Output only the lines below that start at the line containing "8. Key loop, trip" and end at the line containing "11. Matmul row", with both ends kept.
========
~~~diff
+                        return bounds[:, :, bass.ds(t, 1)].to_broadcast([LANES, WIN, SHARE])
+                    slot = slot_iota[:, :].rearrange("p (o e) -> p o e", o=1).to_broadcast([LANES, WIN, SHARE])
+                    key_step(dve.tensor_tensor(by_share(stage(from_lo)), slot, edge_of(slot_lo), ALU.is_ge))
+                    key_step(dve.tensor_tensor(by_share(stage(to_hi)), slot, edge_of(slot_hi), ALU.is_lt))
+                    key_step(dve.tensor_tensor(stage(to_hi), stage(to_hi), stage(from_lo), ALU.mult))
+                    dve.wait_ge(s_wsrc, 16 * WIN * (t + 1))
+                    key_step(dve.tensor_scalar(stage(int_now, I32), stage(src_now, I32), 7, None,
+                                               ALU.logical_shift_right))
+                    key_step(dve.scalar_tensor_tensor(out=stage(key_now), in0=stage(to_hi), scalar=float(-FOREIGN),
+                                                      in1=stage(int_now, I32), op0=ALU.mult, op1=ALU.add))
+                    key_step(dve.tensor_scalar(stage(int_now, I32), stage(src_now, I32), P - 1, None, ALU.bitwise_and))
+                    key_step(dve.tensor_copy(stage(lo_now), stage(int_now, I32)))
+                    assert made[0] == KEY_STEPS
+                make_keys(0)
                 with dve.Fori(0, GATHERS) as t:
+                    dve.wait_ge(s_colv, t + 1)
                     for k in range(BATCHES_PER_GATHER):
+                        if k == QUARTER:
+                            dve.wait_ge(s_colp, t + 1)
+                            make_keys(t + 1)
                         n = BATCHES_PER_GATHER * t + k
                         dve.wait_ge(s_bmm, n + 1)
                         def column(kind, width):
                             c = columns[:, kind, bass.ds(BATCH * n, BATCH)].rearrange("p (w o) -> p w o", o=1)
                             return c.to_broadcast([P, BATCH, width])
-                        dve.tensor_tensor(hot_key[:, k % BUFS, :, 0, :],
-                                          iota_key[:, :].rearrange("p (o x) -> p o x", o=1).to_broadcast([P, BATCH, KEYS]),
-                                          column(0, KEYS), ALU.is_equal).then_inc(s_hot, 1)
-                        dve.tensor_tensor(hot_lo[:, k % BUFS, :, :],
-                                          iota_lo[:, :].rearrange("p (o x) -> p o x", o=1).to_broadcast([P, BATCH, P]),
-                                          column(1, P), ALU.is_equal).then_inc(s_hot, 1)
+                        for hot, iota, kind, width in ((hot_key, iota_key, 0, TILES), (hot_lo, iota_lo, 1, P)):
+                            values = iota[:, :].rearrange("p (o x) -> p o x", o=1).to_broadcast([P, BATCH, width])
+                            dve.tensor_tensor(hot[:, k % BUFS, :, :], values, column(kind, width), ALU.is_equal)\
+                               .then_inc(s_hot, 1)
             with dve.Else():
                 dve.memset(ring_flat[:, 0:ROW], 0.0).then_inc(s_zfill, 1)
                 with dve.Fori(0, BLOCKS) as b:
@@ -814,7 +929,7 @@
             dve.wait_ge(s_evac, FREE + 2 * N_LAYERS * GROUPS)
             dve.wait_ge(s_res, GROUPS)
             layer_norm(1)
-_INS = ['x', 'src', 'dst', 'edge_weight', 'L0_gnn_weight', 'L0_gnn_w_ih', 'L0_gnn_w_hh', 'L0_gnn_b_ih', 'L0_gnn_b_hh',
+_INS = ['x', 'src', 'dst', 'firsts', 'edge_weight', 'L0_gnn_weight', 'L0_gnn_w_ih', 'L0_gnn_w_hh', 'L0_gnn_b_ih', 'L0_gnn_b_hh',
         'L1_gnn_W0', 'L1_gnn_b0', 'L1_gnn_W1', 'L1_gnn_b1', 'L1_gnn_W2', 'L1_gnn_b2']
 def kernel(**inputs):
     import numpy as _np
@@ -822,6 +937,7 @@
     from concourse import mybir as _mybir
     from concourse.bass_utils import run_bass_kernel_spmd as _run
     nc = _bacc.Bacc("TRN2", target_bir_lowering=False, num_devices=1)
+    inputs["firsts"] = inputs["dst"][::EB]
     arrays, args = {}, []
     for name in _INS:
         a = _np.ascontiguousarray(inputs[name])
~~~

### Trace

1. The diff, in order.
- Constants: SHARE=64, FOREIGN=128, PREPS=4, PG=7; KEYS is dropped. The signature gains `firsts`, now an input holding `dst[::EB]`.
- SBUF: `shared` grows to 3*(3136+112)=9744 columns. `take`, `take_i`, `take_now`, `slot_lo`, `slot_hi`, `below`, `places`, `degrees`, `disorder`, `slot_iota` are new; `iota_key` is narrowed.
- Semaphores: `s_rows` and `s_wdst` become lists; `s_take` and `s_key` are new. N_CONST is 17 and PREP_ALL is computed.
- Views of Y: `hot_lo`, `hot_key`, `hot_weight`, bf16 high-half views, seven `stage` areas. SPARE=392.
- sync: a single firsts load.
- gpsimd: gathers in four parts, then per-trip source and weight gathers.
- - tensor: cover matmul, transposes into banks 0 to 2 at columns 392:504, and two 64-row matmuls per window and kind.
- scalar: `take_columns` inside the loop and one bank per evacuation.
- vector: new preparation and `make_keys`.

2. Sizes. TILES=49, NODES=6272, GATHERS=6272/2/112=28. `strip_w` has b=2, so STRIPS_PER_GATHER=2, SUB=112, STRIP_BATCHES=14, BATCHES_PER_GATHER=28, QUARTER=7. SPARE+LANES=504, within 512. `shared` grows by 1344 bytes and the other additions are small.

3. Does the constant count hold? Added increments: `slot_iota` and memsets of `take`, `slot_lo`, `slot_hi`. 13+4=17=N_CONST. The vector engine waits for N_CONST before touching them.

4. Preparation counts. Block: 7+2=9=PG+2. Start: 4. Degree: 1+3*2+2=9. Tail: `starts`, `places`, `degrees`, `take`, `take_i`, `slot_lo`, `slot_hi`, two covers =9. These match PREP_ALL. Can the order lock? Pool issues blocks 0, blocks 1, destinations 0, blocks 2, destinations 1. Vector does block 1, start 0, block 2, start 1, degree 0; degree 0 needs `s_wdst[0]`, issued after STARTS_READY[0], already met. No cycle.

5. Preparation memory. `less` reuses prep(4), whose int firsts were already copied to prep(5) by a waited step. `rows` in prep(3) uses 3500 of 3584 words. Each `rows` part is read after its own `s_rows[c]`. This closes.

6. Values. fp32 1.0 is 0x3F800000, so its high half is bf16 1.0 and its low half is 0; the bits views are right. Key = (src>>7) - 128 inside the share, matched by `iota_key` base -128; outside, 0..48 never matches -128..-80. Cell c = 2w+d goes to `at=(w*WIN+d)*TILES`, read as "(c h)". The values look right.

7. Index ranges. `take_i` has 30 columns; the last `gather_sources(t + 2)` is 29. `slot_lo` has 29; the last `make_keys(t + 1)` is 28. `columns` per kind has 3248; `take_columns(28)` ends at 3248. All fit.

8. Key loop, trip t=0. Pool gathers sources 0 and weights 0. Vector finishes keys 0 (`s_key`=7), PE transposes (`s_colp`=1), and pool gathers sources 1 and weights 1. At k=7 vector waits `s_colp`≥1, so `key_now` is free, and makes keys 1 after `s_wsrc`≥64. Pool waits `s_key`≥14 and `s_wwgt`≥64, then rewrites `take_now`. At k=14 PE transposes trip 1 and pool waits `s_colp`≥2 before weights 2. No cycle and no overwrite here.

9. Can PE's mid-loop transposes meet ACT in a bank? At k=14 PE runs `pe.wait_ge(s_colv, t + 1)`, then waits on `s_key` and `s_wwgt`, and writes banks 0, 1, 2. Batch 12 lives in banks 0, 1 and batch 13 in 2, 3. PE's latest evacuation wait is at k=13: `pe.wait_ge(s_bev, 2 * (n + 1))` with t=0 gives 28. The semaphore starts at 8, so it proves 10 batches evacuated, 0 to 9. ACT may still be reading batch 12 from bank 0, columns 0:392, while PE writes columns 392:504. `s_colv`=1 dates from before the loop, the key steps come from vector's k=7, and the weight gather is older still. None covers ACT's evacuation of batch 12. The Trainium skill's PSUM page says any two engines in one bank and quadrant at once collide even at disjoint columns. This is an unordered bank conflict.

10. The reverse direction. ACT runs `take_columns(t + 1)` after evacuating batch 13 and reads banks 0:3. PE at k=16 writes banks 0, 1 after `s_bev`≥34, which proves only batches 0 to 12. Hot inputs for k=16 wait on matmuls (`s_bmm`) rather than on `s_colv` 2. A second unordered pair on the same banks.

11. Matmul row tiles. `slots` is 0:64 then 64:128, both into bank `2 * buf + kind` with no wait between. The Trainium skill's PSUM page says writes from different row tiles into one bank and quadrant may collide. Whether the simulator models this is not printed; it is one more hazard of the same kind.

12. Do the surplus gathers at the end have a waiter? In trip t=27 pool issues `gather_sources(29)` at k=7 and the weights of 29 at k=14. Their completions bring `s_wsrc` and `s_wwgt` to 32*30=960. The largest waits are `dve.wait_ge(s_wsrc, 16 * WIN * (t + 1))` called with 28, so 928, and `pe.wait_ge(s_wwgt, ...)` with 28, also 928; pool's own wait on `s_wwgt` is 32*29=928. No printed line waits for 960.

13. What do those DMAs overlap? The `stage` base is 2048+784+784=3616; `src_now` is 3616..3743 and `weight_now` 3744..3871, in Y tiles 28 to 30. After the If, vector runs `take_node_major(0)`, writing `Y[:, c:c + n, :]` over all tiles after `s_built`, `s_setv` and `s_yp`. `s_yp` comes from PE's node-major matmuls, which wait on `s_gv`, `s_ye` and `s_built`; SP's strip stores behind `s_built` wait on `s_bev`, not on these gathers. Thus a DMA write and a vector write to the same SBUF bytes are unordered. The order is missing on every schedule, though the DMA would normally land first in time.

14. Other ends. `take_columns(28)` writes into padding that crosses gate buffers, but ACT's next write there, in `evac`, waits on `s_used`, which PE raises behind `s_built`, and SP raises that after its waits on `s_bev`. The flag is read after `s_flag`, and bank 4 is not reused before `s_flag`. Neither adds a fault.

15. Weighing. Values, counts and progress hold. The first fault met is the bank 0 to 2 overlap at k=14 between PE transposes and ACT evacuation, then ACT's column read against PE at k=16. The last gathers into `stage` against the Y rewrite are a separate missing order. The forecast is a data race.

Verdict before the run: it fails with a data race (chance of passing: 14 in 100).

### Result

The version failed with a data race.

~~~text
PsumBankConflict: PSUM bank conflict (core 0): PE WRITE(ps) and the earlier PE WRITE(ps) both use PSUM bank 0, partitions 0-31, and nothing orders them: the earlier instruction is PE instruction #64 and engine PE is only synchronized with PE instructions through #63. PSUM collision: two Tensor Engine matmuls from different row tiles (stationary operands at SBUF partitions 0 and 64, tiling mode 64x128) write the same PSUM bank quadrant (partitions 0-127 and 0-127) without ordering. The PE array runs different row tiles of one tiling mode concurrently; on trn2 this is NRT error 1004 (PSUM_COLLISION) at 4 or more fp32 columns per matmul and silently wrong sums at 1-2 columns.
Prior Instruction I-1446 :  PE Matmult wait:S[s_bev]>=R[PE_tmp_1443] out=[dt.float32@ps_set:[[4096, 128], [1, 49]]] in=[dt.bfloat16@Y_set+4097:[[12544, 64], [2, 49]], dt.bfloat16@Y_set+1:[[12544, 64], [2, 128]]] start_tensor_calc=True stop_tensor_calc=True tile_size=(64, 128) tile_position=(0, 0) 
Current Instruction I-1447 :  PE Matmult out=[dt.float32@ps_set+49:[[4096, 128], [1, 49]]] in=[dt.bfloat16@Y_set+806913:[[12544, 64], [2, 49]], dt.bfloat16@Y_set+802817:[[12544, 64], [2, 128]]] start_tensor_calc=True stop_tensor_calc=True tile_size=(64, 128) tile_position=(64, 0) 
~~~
========
• Written answer:
8. Key loop, trip t=0. Pool gathers sources 0 and weights 0. Vector finishes keys 0 (`s_key`=7), PE transposes (`s_colp`=1), and pool gathers sources 1 and weights 1. At k=7 vector waits `s_colp`≥1, so `key_now` is free, and makes keys 1 after `s_wsrc`≥64. Pool waits `s_key`≥14 and `s_wwgt`≥64, then rewrites `take_now`. At k=14 PE transposes trip 1 and pool waits `s_colp`≥2 before weights 2. No cycle and no overwrite here.

9. Can PE's mid-loop transposes meet ACT in a bank? At k=14 PE runs `pe.wait_ge(s_colv, t + 1)`, then waits on `s_key` and `s_wwgt`, and writes banks 0, 1, 2. Batch 12 lives in banks 0, 1 and batch 13 in 2, 3. PE's latest evacuation wait is at k=13: `pe.wait_ge(s_bev, 2 * (n + 1))` with t=0 gives 28. The semaphore starts at 8, so it proves 10 batches evacuated, 0 to 9. ACT may still be reading batch 12 from bank 0, columns 0:392, while PE writes columns 392:504. `s_colv`=1 dates from before the loop, the key steps come from vector's k=7, and the weight gather is older still. None covers ACT's evacuation of batch 12. The Trainium skill's PSUM page says any two engines in one bank and quadrant at once collide even at disjoint columns. This is an unordered bank conflict.

10. The reverse direction. ACT runs `take_columns(t + 1)` after evacuating batch 13 and reads banks 0:3. PE at k=16 writes banks 0, 1 after `s_bev`≥34, which proves only batches 0 to 12. Hot inputs for k=16 wait on matmuls (`s_bmm`) rather than on `s_colv` 2. A second unordered pair on the same banks.

11. Matmul row tiles. `slots` is 0:64 then 64:128, both into bank `2 * buf + kind` with no wait between. The Trainium skill's PSUM page says writes from different row tiles into one bank and quadrant may collide. Whether the simulator models this is not printed; it is one more hazard of the same kind.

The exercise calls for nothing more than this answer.